Mr. Parcher, that unhappy gentleman, having been driven indoors from his
own porch, had attempted to read Plutarch's Lives in the library, but,
owing to the adjacency of the porch and the summer necessity for open
windows, his escape spared only his eyes and not his suffering ears. The
house was small, being but half of a double one, with small rooms, and
the "parlor," library, and dining-room all about equally exposed to the
porch which ran along the side of the house. Mr. Parcher had no refuge
except bed or the kitchen, and as he was troubled with chronic insomnia,
and the cook had callers in the kitchen, his case was desperate. Most
unfortunately, too, his reading-lamp, the only one in the house, was a
fixture near a window, and just beyond that window sat Miss Pratt and
William in sweet unconsciousness, while Miss Parcher entertained the
overflow (consisting of Mr. Johnnie Watson) at the other end of the
porch. Listening perforce to the conversation of the former couple
though "conversation" is far from the expression later used by Mr.
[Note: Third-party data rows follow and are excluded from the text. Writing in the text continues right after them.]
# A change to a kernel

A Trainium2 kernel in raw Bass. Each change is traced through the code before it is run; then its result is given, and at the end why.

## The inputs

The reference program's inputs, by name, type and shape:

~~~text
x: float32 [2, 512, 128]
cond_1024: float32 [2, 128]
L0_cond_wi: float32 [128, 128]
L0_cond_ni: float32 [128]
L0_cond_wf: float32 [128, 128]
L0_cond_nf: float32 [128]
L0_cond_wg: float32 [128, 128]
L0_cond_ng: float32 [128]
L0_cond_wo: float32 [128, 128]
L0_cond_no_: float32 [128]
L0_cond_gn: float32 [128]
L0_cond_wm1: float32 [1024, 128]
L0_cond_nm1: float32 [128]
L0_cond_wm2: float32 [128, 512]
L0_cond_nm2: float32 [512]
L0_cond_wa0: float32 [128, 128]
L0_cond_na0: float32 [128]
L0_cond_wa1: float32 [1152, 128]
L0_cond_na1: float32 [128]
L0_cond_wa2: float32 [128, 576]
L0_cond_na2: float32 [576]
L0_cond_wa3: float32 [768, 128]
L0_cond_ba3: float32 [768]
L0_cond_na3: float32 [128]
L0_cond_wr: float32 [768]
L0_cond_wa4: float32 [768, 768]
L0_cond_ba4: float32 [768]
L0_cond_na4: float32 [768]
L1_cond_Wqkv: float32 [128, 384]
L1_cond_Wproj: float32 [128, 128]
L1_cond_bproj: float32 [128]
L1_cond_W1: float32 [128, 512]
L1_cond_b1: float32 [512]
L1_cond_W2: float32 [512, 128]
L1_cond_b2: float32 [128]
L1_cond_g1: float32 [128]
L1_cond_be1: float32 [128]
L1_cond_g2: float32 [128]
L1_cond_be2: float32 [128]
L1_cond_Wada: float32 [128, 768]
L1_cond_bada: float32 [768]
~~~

Parcher to describe what he heard--he found it impossible to sit
still in his chair. He jerked and twitched with continually increasing
restlessness; sometimes he gasped, and other times he moaned a little,
and there were times when he muttered huskily.

"Oh, cute-ums!" came the silvery voice of Miss Pratt from the likewise
silvery porch outside, underneath the summer moon. "Darlin' Flopit,
look! Ickle boy Baxter goin' make imitations of darlin' Flopit again.
See! Ickle boy Baxter puts head one side, then other side, just
like darlin' Flopit. Then barks just like darlin' Flopit! Ladies and
'entlemen, imitations of darlin' Flopit by ickle boy Baxter."